Large language models are advanced artificial intelligence systems designed to understand and generate human-like text. These models, such as OpenAI's GPT-4 and Google’s PaLM 2, have garnered immense attention and popularity due to their remarkable capabilities and potential applications. They can be employed for a wide range of tasks, including natural language understanding, text completion, translation, summarization, and even creative writing.
One of the main reasons why large language models have gained such popularity is their ability to process and generate text that is coherent, contextually relevant, and exhibits human-like fluency. These models are trained on massive amounts of data, often comprising billions of sentences from books, articles, websites, and other textual sources. This extensive training enables them to acquire a deep understanding of language patterns and semantic relationships, enabling them to provide intelligent responses and generate meaningful content.
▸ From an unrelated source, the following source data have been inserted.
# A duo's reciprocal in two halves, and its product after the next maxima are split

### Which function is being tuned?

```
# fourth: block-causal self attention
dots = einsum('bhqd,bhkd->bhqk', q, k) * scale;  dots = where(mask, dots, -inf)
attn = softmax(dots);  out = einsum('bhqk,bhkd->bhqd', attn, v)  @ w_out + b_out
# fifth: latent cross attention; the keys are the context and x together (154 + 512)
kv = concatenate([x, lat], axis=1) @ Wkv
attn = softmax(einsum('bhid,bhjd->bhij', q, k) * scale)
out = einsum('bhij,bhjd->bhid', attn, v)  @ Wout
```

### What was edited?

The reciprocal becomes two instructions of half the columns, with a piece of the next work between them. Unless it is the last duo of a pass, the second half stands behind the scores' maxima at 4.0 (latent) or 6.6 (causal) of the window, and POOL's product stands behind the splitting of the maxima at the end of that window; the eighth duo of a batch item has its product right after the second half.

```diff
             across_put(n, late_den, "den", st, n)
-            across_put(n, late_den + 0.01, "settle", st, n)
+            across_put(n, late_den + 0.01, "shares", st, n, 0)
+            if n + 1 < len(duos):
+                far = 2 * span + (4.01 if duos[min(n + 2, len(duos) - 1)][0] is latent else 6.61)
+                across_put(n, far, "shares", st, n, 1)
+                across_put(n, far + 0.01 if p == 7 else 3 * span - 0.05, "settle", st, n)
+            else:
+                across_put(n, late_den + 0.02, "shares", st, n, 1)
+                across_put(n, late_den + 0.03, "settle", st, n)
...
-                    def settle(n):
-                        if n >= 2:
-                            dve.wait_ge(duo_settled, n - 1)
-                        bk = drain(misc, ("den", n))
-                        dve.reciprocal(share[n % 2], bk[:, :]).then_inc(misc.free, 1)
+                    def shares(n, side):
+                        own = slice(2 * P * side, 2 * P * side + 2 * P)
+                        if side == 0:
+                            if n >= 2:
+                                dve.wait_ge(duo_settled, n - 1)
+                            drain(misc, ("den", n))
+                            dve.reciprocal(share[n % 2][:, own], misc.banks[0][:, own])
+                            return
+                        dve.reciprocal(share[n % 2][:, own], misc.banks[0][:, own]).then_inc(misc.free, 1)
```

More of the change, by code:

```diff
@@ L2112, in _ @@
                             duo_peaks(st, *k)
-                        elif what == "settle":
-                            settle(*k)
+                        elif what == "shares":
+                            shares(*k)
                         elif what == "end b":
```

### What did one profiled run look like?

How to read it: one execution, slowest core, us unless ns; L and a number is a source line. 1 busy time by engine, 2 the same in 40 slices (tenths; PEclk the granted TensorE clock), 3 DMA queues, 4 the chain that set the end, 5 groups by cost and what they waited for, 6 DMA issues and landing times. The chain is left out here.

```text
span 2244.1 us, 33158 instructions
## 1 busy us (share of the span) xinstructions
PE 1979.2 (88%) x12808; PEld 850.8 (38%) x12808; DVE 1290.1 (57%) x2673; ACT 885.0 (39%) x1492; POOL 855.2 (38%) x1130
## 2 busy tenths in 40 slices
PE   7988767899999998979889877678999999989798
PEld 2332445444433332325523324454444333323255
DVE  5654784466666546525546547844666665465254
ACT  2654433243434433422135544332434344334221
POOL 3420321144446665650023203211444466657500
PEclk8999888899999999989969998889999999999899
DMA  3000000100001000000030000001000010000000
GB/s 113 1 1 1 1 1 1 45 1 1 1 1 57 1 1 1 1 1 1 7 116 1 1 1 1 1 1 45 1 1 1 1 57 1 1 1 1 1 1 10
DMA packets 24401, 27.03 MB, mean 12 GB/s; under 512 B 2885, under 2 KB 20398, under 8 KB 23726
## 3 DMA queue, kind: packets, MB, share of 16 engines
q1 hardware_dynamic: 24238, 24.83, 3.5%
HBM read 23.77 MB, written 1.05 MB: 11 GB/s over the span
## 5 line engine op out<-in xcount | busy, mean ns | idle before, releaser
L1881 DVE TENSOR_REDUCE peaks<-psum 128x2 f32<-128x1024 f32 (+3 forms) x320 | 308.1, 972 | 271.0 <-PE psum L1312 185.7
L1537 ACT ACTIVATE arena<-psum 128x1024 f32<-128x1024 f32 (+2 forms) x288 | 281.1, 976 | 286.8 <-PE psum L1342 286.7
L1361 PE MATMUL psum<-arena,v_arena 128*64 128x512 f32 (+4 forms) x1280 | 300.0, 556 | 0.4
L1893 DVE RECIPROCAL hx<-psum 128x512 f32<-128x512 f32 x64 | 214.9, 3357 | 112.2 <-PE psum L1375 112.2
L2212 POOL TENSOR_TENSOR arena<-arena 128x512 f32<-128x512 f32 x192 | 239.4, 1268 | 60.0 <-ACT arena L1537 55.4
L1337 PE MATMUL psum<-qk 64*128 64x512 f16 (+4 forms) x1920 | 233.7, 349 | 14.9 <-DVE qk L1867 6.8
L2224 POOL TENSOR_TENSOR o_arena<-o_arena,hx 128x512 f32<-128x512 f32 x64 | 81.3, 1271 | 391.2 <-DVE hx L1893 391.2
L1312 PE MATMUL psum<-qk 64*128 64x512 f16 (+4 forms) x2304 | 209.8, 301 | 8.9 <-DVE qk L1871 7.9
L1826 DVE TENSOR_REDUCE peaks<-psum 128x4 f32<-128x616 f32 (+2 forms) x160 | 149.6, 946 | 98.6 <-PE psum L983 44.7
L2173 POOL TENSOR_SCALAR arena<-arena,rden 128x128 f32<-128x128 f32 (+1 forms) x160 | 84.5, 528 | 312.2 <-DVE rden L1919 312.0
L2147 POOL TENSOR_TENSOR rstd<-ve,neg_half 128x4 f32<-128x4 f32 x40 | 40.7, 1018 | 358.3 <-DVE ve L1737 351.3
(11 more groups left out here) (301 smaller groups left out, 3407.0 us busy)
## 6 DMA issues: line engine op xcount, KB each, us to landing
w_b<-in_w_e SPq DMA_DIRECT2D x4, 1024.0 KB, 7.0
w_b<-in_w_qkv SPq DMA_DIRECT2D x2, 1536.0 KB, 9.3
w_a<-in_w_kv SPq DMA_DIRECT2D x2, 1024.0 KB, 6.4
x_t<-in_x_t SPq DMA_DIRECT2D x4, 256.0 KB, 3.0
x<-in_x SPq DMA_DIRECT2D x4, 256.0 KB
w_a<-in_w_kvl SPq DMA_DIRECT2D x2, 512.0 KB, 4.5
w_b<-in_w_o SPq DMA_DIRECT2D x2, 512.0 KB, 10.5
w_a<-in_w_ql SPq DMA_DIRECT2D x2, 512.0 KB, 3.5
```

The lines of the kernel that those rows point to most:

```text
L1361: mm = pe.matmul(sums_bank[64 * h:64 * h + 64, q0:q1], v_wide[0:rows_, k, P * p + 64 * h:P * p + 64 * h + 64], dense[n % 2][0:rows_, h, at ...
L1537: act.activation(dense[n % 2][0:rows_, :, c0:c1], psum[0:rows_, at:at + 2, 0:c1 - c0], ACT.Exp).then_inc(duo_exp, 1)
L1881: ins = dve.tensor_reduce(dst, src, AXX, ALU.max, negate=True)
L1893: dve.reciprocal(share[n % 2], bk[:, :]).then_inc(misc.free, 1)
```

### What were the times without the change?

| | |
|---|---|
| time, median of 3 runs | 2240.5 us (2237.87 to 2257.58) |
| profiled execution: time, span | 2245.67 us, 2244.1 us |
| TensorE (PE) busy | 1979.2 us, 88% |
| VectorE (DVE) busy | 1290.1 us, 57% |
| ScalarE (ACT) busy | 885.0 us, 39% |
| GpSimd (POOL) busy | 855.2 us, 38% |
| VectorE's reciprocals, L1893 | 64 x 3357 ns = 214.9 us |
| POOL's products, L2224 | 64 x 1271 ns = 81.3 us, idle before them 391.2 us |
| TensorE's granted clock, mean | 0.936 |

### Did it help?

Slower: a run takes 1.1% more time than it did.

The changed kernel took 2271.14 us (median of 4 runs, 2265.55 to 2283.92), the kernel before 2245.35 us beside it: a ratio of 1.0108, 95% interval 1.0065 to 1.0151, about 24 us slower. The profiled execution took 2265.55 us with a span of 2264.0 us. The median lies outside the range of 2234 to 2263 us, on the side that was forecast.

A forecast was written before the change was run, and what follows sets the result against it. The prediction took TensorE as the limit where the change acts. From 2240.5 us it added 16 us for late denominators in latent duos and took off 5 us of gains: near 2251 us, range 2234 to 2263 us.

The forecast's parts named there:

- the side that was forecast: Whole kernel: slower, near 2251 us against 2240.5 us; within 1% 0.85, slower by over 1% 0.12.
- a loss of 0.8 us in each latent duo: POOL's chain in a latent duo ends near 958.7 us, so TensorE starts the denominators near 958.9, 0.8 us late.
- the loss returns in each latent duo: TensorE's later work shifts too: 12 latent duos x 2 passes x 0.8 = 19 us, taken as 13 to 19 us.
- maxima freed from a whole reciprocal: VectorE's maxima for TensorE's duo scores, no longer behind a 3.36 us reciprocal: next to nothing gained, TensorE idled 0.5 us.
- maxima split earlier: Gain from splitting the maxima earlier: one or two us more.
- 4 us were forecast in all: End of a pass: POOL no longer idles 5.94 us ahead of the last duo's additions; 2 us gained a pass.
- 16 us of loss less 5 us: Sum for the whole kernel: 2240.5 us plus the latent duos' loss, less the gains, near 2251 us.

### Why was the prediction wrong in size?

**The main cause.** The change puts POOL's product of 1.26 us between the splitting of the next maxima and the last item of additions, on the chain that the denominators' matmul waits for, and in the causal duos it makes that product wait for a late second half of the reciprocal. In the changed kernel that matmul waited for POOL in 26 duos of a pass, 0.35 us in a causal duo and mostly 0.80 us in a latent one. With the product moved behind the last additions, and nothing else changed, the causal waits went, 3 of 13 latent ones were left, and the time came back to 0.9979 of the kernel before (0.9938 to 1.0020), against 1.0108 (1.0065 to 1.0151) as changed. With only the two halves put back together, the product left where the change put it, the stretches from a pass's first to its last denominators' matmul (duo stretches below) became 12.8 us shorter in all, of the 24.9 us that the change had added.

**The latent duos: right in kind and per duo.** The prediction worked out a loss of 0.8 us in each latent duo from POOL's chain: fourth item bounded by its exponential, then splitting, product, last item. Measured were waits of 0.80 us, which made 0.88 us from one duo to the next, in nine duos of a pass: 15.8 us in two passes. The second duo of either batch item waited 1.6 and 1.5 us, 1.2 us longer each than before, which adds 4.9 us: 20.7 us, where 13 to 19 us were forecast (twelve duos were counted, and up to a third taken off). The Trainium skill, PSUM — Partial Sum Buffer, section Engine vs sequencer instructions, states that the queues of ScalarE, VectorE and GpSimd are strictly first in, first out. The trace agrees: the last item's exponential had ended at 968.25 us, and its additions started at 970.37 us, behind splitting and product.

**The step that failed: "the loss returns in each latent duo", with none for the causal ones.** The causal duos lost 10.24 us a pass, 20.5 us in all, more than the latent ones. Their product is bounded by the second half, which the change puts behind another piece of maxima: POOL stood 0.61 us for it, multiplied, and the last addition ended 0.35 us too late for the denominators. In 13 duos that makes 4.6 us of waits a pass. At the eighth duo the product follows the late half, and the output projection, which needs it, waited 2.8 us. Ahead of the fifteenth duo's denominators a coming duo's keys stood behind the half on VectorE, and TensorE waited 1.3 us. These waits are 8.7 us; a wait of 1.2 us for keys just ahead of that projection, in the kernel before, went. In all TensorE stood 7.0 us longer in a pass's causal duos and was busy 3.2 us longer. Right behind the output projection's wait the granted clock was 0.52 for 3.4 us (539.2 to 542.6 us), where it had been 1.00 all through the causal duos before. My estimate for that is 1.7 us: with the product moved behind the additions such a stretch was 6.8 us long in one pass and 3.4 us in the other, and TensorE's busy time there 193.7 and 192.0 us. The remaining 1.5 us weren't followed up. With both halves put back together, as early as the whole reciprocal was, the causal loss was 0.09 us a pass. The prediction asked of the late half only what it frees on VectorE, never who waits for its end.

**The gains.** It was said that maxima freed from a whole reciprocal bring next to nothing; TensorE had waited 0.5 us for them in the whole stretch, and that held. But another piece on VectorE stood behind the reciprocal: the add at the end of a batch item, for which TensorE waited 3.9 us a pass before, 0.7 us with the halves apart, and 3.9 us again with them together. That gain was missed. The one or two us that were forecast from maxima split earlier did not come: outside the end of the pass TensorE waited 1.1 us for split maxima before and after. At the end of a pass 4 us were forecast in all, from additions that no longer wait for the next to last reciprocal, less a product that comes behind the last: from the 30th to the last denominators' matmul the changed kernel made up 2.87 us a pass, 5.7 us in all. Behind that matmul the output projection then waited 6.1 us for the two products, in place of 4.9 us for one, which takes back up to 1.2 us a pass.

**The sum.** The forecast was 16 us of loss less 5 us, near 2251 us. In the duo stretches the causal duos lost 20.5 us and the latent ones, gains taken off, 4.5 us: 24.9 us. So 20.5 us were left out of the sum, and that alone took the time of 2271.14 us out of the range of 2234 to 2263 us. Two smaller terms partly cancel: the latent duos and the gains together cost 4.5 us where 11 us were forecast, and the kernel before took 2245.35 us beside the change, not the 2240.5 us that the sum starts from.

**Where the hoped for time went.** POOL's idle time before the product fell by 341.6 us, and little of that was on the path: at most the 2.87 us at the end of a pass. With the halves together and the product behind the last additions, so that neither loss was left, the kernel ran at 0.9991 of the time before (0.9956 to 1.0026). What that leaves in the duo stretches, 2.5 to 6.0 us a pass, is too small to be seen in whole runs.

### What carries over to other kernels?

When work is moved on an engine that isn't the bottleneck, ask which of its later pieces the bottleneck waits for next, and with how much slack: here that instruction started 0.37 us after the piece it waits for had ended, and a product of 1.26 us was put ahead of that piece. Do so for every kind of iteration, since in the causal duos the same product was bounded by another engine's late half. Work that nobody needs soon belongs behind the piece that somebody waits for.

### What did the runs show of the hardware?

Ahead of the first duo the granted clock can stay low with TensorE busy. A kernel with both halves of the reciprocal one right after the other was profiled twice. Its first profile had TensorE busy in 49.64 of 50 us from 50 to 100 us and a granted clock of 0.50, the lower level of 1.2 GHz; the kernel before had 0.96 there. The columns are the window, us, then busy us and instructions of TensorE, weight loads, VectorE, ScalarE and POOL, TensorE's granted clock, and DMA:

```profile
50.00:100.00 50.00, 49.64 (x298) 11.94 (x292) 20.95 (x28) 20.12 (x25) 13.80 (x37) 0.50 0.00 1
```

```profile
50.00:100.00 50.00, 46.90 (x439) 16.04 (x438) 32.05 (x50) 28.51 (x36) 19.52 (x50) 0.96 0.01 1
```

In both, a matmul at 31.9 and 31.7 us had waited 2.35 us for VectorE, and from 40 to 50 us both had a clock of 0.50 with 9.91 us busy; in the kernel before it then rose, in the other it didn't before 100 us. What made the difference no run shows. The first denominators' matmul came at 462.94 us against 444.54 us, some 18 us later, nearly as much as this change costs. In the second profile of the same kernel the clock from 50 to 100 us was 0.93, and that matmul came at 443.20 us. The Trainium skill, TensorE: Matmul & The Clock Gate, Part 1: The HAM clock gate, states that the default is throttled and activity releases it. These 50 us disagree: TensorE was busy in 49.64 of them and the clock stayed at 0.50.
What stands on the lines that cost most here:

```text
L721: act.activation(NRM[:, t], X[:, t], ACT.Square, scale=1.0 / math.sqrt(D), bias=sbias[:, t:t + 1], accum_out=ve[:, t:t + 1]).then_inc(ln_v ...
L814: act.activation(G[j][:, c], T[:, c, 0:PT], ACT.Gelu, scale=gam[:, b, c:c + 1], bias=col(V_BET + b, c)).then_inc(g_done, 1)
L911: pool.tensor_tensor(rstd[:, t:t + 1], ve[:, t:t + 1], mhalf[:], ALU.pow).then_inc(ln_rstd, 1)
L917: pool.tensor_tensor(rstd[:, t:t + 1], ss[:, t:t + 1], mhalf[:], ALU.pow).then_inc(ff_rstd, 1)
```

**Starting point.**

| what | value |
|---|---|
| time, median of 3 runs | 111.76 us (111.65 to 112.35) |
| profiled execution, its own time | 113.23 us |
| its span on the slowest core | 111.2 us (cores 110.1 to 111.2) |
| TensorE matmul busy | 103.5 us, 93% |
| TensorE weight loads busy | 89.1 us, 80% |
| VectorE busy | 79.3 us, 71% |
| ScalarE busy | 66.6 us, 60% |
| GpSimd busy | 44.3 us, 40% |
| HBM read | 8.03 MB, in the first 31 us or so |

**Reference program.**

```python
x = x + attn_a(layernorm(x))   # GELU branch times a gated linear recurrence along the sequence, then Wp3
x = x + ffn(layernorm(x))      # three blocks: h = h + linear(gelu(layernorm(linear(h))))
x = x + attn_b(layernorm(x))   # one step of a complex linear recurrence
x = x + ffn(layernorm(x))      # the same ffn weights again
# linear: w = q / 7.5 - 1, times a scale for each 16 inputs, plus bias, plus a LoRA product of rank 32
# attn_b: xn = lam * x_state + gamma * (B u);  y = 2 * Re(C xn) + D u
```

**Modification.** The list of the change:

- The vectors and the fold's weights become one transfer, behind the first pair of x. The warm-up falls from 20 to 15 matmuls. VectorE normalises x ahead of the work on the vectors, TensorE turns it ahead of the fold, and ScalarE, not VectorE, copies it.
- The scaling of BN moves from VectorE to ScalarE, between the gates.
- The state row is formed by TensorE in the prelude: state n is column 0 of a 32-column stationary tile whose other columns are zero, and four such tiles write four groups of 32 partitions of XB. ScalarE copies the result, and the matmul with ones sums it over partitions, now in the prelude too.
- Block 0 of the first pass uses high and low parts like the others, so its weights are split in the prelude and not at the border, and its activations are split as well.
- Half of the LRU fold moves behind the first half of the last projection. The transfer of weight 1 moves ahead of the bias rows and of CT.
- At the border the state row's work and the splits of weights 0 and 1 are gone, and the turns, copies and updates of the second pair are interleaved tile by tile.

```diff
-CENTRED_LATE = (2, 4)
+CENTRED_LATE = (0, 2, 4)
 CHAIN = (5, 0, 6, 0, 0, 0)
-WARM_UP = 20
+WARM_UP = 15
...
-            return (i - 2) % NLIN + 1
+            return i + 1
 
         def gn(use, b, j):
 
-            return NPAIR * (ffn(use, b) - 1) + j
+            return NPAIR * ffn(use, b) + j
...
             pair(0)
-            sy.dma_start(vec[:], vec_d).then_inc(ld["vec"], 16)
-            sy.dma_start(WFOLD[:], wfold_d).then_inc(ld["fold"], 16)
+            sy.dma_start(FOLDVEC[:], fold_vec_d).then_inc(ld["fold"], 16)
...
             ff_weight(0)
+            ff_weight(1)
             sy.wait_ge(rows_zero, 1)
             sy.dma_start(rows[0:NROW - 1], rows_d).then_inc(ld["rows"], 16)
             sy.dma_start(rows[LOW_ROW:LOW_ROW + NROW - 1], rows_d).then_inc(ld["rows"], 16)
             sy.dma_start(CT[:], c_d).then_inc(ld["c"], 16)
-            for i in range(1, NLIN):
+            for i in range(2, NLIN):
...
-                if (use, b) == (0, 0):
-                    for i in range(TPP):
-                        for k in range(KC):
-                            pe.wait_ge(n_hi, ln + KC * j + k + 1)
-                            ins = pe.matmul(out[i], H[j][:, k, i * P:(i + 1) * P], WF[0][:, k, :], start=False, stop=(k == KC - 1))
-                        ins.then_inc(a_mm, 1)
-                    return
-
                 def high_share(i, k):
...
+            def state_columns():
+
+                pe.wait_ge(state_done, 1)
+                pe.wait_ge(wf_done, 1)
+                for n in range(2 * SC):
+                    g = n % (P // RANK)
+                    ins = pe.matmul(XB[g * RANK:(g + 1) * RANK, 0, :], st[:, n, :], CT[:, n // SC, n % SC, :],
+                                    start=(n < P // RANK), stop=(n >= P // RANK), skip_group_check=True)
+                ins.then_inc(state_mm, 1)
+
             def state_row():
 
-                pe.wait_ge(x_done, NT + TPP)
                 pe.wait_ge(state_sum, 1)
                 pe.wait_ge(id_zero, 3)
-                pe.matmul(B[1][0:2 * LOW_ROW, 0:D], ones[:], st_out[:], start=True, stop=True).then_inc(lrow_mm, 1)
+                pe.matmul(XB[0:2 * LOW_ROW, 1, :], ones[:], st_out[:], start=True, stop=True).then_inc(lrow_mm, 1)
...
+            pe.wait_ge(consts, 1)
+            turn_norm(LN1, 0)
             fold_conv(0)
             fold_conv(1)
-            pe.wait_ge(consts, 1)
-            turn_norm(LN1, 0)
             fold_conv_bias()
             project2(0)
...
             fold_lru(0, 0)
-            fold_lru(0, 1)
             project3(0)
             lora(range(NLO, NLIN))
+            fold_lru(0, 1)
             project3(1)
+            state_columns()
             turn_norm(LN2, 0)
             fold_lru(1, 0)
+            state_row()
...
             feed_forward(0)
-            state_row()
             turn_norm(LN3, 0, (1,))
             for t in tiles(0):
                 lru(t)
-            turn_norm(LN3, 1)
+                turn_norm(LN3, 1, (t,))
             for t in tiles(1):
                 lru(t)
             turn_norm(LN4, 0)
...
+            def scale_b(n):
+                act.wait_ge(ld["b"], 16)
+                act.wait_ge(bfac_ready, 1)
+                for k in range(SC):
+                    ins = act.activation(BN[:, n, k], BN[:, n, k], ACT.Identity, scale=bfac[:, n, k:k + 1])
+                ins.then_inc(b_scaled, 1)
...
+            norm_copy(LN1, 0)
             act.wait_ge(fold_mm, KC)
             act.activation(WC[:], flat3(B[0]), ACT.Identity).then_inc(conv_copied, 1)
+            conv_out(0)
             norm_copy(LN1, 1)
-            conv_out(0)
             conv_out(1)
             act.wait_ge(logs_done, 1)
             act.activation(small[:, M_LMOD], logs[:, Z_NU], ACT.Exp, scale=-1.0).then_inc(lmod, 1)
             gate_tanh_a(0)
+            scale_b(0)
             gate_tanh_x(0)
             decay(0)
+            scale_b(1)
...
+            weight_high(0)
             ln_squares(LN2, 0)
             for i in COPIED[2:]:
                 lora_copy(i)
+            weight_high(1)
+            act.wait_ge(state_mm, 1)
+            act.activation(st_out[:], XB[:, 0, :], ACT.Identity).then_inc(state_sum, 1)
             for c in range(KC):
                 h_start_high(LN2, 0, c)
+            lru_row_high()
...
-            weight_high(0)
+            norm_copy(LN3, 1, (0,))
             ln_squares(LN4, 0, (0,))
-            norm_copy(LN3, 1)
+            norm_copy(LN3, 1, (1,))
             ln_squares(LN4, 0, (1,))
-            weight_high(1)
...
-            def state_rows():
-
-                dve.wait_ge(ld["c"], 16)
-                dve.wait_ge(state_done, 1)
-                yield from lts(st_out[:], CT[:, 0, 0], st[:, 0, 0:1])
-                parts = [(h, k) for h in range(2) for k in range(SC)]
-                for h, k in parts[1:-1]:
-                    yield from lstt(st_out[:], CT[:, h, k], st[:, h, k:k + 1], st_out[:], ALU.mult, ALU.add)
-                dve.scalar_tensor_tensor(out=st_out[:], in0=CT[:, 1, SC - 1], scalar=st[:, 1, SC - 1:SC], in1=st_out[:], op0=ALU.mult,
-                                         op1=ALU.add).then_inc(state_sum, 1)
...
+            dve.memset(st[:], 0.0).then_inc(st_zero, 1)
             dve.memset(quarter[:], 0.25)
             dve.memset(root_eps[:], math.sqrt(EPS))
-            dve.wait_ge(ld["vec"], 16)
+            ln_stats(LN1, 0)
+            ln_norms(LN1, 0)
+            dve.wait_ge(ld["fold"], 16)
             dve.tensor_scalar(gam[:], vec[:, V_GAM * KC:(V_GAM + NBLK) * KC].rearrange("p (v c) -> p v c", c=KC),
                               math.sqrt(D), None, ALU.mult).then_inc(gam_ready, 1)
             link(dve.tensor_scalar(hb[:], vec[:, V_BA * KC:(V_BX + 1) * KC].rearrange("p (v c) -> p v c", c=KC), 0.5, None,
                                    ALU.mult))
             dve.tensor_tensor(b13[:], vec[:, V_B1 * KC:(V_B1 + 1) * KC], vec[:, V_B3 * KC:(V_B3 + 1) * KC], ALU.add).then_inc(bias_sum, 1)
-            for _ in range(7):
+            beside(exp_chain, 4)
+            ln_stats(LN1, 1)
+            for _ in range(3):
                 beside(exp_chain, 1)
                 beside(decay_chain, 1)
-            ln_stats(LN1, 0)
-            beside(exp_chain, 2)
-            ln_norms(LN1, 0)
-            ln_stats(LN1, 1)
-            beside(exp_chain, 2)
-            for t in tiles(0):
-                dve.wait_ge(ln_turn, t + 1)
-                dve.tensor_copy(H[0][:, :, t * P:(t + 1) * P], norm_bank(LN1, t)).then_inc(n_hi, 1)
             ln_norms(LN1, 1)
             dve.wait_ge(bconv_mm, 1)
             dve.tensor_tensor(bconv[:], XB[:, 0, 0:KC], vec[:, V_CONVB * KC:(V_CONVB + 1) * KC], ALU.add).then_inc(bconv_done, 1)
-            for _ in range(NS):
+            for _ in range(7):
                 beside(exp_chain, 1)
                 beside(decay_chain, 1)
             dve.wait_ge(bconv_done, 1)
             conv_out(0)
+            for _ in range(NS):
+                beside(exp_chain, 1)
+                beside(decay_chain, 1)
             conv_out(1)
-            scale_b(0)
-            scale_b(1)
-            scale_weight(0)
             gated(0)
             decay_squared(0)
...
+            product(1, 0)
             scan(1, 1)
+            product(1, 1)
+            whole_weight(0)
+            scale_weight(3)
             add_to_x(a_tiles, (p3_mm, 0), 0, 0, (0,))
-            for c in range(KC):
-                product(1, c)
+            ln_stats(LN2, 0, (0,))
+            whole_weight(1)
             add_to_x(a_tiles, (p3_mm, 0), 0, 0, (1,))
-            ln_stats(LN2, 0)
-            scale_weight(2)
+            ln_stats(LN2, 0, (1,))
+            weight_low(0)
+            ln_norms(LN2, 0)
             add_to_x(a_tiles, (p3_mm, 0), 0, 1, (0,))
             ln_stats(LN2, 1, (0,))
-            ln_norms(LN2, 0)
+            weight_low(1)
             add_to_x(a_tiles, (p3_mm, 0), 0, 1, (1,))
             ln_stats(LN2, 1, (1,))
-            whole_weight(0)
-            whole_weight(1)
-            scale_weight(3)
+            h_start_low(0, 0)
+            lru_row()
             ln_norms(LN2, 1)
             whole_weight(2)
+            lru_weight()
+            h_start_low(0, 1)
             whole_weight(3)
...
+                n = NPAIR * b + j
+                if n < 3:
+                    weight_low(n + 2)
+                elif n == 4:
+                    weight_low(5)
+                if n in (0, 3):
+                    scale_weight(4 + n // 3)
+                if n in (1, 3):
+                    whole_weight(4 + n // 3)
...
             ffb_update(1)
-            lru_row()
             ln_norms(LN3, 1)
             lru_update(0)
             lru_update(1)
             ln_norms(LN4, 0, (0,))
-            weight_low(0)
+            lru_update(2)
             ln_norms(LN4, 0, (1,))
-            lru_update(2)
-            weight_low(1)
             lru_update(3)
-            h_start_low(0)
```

However, there are notable drawbacks to large language models. The sheer computational resources and expenses required to train and operate them are immense. Training these models necessitates a powerful hardware infrastructure, including high-performance GPUs and extensive data storage capabilities. The training process itself can take weeks or even months and involves consuming vast amounts of electricity, which contributes to environmental concerns. These resource requirements pose significant limitations on who can afford to develop and use such models, often restricting their accessibility to organizations with substantial resources.
Of course smaller language models can be used, which drastically cuts down on the resources and expenses needed to train a model and run inferences. But this will hinder the model’s performance — after all, you get what you pay for, right? Maybe not. Recent work reported on by a team of researchers at MIT’s CSAIL may serve to turn this conventional wisdom on its head. Their research has shown that it is not the size of the model that counts, but how you train it.
To make a mighty yet (relatively) tiny model, the team relied on textual entailments to give their algorithm a boost in understanding natural language. Textual entailments are directional relationships between fragments of text, in which the truth of one fragment follows from another. For example, given a premise stating that “all men are mortal,” the hypothesis that “the man named Socrates is a mortal” would be entailed by the premise.
The concept of entailment was used to train an entailment model. Prompting this entailment model can determine if a particular piece of information is entailed, given some input text. That added context can provide a language model with the ability to adapt to novel tasks without needing to be shown additional training data.
The performance of the language model was further improved through a technique known as self-training, in which the model learns from its own predictions. This is done without requiring heavy supervision from humans, or a manually annotated dataset. Self-training can, however, generate incorrect labels, so an algorithm called Simple Pseudo-Label Editing (SimPLE) was developed that allows for manual intervention by humans during the first few rounds of training. By correcting early mistakes, the accuracy of the final model was much better.
The researcher’s methods resulted in a model that could outperform language models 500 times its size on certain language understanding tasks, like sentiment analysis, question answering, and news classification. Not only do these pint-sized models reduce costs and resource utilization, but they also can help to preserve privacy by executing them on-site. Relying on external organizations to provide access to a language model via an API makes it necessary to send potentially sensitive data over the Internet to off-site cloud resources.
The team still has a bit of work to do — it was noted, for example, that the self-training process did not perform as well with multi-class classification tasks as it did with binary classifications. But with a bit of refinement, this work could contribute to the democratization of language models, allowing many diverse groups to reap their benefits.